Growth in Canada’s oil sands could be temporarily deferred if Keystone XL is rejected, RBC Capital Markets said in a September report. It added however that increases in moving crude by rail “should significantly bridge the export capacity gap.”
That was before the U.S. National Transportation Safety Board and Canadian Transportation Safety Board said last week that oil hauled by rail needs to be shipped in stronger tank cars and on safer routes. The recommendations came as part of the probe into the Lac-Megantic disaster.
Modifying the tank cars identified by the boards may cost leasing companies and shippers about $5.2 billion, according to estimates by Bloomberg Government.
The rail accidents may add another variable to the debate. The U.S. and Canada safety boards made their proposals after a BNSF Railway Co. train carrying Bakken formation crude crashed in North Dakota last month, forcing the evacuation of a nearby town, and a CSX Corp. (CSX) train hauling crude derailed Jan. 20 near the Schuylkill River in Philadelphia.
“Rail costs more than pipeline,” said McKenna, a Republican strategist. “That’s going to have a material impact on how much of this stuff gets bought up and how much of it gets sold. That’s a pretty solid argument and it’s getting some traction.”

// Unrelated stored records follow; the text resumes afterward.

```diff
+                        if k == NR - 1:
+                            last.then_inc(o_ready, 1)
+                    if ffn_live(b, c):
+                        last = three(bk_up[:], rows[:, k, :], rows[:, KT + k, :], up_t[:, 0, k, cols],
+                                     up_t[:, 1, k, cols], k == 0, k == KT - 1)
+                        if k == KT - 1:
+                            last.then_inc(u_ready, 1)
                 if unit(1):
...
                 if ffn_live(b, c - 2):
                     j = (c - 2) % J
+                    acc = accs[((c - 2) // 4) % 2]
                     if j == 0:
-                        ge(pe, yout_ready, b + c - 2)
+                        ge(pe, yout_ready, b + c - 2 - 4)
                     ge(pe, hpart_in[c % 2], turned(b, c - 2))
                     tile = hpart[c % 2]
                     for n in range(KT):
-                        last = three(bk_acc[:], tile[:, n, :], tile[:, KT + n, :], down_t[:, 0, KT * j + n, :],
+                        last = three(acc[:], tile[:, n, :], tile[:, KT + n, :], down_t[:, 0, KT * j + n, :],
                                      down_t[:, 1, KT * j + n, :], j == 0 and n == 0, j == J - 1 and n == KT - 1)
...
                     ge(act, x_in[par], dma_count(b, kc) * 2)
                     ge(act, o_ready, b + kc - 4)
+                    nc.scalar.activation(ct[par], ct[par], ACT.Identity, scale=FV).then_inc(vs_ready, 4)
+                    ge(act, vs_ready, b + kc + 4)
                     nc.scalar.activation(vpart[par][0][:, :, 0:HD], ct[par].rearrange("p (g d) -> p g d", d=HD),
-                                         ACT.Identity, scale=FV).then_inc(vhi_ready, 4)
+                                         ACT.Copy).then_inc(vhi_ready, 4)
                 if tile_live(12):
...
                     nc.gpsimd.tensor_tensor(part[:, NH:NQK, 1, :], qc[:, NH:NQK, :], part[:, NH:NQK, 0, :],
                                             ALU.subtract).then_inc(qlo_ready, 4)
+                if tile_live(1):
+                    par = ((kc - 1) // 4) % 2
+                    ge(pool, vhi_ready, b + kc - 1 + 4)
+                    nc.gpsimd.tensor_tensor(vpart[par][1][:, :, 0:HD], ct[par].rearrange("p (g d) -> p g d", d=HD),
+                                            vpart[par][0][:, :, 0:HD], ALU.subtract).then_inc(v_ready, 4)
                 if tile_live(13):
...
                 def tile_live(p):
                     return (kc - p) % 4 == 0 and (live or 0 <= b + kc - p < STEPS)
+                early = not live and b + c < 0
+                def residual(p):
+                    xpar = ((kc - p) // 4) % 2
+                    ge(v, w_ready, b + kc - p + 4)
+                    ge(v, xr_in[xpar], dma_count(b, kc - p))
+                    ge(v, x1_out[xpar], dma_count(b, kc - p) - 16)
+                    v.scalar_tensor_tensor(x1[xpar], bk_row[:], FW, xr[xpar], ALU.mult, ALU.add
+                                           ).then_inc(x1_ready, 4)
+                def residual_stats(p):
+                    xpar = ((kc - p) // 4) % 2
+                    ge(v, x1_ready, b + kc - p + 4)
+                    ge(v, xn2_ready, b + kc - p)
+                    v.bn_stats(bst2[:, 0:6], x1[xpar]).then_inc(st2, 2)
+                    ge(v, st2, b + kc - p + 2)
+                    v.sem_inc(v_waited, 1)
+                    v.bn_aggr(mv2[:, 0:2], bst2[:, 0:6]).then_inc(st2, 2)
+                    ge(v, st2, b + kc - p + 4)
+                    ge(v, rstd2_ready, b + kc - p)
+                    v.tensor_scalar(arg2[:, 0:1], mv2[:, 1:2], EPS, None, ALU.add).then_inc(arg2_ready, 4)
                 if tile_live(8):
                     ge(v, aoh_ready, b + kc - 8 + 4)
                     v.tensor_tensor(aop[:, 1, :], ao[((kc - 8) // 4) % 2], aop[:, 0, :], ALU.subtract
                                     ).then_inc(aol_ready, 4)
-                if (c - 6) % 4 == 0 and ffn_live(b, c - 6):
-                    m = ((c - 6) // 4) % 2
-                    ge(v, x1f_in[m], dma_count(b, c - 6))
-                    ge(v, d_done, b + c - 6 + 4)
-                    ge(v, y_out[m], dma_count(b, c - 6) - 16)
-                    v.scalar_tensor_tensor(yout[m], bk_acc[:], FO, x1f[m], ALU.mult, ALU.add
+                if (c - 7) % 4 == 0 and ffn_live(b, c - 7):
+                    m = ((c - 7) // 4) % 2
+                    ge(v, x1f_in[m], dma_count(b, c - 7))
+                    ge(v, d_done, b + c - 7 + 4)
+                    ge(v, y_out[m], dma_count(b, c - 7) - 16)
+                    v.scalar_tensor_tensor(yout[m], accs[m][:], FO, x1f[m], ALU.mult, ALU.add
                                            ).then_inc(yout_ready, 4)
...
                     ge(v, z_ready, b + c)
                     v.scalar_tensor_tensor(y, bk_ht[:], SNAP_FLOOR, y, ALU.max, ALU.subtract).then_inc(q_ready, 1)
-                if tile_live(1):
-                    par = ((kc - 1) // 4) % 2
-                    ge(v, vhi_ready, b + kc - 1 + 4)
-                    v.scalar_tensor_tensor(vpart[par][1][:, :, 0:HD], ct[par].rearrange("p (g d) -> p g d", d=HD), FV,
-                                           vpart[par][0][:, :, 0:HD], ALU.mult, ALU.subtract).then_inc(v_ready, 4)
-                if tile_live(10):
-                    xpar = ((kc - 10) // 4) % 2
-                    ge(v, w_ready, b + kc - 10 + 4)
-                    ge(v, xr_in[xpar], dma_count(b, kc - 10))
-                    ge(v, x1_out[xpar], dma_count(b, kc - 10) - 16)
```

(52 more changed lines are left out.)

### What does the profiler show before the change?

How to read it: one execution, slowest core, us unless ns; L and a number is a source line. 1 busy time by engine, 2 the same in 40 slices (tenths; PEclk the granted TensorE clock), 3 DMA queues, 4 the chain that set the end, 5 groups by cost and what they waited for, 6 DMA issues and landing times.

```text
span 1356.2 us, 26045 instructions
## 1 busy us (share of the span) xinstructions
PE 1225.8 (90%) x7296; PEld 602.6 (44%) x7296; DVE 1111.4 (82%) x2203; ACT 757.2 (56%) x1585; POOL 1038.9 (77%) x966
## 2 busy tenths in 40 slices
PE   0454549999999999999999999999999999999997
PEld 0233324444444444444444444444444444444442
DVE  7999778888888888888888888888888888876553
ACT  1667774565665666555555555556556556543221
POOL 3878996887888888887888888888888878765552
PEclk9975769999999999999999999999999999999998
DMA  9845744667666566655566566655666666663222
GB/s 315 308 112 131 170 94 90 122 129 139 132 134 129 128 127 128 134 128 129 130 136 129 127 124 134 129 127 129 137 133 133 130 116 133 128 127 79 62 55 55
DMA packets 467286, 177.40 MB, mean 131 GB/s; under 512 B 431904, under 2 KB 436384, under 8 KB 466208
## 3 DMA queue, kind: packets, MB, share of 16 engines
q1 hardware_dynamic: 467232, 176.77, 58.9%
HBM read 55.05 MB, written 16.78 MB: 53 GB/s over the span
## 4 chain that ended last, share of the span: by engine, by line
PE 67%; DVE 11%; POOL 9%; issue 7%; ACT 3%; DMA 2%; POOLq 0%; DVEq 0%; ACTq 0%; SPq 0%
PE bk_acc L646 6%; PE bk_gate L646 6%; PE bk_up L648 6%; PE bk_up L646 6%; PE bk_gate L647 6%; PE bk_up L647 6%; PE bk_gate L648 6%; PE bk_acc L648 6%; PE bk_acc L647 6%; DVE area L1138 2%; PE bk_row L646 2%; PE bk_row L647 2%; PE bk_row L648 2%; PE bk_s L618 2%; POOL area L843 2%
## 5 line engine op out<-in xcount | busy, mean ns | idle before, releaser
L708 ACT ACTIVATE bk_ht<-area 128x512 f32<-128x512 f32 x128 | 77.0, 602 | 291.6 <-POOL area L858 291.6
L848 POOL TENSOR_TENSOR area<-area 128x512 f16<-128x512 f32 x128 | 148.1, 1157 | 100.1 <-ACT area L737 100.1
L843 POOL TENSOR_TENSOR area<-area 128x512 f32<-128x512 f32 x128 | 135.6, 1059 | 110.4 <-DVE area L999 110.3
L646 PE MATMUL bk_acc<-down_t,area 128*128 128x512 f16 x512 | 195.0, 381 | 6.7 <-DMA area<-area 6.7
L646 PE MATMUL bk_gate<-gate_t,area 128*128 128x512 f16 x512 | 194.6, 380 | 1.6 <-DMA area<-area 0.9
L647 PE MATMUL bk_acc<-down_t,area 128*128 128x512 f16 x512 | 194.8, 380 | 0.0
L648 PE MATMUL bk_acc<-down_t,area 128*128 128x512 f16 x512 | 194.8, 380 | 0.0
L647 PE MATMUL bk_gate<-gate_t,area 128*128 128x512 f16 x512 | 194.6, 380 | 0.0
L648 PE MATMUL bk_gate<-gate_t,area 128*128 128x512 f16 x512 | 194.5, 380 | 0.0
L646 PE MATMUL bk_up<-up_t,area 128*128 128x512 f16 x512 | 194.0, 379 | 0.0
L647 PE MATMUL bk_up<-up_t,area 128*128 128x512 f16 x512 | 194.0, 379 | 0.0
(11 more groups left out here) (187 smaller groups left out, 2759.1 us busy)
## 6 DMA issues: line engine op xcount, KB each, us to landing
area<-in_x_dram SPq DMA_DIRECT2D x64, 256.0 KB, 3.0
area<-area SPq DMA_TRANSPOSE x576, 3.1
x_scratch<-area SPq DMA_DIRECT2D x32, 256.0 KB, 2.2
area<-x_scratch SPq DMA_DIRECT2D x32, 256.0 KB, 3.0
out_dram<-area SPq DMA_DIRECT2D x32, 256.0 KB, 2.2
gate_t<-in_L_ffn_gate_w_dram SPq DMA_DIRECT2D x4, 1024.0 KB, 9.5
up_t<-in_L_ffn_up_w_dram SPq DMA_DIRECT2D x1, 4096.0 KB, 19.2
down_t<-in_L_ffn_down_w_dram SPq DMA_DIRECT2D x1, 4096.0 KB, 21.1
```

Peter Howard, chief executive officer of the Canadian Energy Research Institute in Calgary, said it costs about $9 to ship diluted bitumen, as the crude is known, from Alberta to the Gulf of Mexico by pipeline and about $20 to do so by rail.
The higher costs aren’t deterring rail projects. Shipments by rail will increase “quite significantly” in the next few years as pipelines reach their carrying capacity, he said.
The costs of moving it by train could increase with regulations, he said.
After a final environmental assessment is released, federal agencies including the EPA have 90 days to advise the State Department on why Keystone is or isn’t in the national interest.
“There is no way, no how that the tar sands gets out of the ground as fast -- or at all -- without this pipeline,” Gene Karpinski, the president of the League of Conservation Voters, told reporters. “We’re cautiously optimistic and remain that way.”
“If State conducts a defensible environmental review of Keystone XL -- and we expect it to -- it will have to recognize the mounting evidence showing the project’s critical importance to the tar sands industry’s expansion plans,” Swift said.